SAN DIEGO (KGTV) -- A new study released Tuesday suggests the COVID-19 vaccine made by Johnson & Johnson produces significantly weaker antibody defenses to the delta variant compared to the original virus.
However, several experts told ABC 10News the results are far from proof that the one-dose vaccine is ineffective against the variant in the real world.
The study by a team at New York University prompted a flurry of concerned headlines Tuesday. The New York Times initially published a report titled, “One Dose of J.&J. Vaccine Is Ineffective Against Delta, Study Suggests.”
The paper later changed the title to “J.&J. Vaccine May Be Less Effective Against Delta, Study Suggests.”

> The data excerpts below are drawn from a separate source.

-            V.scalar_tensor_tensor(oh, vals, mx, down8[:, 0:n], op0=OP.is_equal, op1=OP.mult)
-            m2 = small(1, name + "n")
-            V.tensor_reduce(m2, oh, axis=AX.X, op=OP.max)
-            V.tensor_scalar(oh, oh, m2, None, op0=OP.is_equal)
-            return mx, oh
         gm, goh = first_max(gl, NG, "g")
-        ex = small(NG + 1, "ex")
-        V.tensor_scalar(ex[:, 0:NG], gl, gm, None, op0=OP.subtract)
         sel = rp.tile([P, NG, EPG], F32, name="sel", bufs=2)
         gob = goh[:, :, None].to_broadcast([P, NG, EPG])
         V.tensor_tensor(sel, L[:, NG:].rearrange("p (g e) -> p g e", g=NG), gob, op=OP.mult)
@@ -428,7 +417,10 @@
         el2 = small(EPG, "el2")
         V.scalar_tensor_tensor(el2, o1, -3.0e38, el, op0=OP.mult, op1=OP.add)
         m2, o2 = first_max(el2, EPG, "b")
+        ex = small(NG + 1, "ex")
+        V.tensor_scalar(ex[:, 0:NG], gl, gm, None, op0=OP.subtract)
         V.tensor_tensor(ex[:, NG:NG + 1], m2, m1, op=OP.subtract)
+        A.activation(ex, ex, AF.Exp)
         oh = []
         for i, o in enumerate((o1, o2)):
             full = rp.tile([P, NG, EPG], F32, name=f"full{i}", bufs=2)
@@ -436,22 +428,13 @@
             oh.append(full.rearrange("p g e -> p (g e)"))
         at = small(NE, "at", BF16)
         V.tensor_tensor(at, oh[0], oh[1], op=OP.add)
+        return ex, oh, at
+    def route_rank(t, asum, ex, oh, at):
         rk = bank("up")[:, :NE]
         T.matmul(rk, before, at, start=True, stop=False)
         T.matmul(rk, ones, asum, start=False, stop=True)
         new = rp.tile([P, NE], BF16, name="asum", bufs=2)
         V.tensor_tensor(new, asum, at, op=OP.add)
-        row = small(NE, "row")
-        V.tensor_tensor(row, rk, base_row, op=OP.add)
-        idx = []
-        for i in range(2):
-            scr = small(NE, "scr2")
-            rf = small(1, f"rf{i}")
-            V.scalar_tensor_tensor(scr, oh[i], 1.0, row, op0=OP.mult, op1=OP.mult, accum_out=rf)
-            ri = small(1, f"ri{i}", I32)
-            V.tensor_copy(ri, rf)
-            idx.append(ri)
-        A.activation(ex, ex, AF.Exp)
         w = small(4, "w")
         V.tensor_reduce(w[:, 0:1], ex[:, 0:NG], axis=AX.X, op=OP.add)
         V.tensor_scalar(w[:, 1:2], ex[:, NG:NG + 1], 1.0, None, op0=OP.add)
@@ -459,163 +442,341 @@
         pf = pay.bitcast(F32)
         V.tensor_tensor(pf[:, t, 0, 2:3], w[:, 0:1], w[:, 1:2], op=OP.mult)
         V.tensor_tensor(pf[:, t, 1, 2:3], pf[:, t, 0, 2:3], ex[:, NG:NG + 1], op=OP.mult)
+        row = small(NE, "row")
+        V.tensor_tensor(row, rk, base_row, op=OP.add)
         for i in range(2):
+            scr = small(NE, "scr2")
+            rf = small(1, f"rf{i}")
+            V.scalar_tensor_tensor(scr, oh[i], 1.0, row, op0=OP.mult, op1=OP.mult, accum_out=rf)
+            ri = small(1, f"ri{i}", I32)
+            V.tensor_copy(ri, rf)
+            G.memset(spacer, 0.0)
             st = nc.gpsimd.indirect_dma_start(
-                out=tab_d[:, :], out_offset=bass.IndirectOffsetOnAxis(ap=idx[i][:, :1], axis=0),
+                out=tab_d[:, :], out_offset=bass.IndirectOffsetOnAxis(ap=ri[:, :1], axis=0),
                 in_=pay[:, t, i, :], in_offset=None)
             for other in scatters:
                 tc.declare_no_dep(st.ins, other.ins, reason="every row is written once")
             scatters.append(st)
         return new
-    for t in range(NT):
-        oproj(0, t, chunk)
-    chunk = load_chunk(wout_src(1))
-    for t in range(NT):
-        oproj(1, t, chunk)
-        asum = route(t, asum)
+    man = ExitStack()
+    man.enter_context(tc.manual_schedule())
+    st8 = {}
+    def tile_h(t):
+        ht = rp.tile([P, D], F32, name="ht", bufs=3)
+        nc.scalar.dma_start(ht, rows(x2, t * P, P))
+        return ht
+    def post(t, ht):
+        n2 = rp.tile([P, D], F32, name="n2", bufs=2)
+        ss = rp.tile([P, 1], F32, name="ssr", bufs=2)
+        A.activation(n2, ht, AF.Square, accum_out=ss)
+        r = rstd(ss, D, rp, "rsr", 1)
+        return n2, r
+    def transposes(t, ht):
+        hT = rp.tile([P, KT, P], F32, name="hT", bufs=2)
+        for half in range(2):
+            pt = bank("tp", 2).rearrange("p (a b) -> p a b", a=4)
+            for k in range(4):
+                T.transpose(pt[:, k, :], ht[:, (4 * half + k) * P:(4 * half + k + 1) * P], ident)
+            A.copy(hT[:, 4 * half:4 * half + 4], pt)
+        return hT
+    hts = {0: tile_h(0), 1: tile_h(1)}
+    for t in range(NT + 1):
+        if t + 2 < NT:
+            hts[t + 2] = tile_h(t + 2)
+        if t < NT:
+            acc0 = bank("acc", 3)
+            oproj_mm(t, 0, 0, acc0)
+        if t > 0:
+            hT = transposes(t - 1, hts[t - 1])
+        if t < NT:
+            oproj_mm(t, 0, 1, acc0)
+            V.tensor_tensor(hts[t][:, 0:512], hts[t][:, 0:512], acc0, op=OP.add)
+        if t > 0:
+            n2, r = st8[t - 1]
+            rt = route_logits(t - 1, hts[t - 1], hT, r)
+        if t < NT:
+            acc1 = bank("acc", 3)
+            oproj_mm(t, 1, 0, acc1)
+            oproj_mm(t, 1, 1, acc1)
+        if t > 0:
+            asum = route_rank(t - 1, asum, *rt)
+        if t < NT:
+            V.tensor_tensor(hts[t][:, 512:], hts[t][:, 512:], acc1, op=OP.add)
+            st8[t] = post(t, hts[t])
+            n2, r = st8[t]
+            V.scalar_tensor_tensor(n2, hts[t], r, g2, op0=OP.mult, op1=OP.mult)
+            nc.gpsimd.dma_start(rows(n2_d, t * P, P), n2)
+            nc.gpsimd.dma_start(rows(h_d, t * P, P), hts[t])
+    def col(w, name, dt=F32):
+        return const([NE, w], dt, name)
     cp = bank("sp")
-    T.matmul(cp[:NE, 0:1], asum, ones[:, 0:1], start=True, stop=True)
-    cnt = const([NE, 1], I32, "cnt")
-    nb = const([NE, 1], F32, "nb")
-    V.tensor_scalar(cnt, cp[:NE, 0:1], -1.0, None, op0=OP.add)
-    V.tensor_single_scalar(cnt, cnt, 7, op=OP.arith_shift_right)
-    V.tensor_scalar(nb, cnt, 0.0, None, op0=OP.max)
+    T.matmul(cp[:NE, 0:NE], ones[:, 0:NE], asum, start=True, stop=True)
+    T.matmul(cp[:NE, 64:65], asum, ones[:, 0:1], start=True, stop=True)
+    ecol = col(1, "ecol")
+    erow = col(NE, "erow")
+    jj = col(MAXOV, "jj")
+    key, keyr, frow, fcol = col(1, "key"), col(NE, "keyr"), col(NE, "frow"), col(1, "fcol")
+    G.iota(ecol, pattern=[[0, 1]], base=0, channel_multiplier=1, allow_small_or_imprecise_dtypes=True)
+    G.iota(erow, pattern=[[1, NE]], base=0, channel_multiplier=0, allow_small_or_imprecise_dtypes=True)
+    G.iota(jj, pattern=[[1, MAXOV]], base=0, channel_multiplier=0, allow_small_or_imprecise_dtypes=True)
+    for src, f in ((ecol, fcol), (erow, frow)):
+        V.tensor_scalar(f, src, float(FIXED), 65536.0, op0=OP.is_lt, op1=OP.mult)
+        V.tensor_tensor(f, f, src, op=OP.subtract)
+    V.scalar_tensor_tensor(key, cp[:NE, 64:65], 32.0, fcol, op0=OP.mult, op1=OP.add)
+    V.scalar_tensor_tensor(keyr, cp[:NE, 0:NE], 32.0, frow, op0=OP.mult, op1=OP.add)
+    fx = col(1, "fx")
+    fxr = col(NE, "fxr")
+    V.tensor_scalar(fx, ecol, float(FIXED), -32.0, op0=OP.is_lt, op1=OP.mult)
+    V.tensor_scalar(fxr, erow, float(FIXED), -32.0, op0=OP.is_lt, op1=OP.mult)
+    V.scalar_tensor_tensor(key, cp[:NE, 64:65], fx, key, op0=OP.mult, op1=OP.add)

The NYU scientists drew blood from 10 people who got the J&J vaccine and put their protective antibodies in a dish. Then, they introduced different COVID variants to see how well the antibodies stopped them.
On average, the team found J&J was about 7 times weaker against delta than the original strain. It was a much bigger drop-off than the ones seen in people who got Pfizer or Moderna. The results have not yet undergone peer review.
J&J is the only one-dose COVID vaccine in the U.S. The authors of the paper suggested that people who got the shot may benefit from a second dose.
Outside experts like UC San Francisco’s Dr. Peter Chin-Hong said it’s too soon to make that leap.
“You can't necessarily extrapolate laboratory-based studies to what happens in real life,” he said.
That’s because vaccines create more defenses than just antibodies. They also train living cells called Killer T cells and Helper T cells. The three branches work together like branches of the military: the army, the navy and the air force.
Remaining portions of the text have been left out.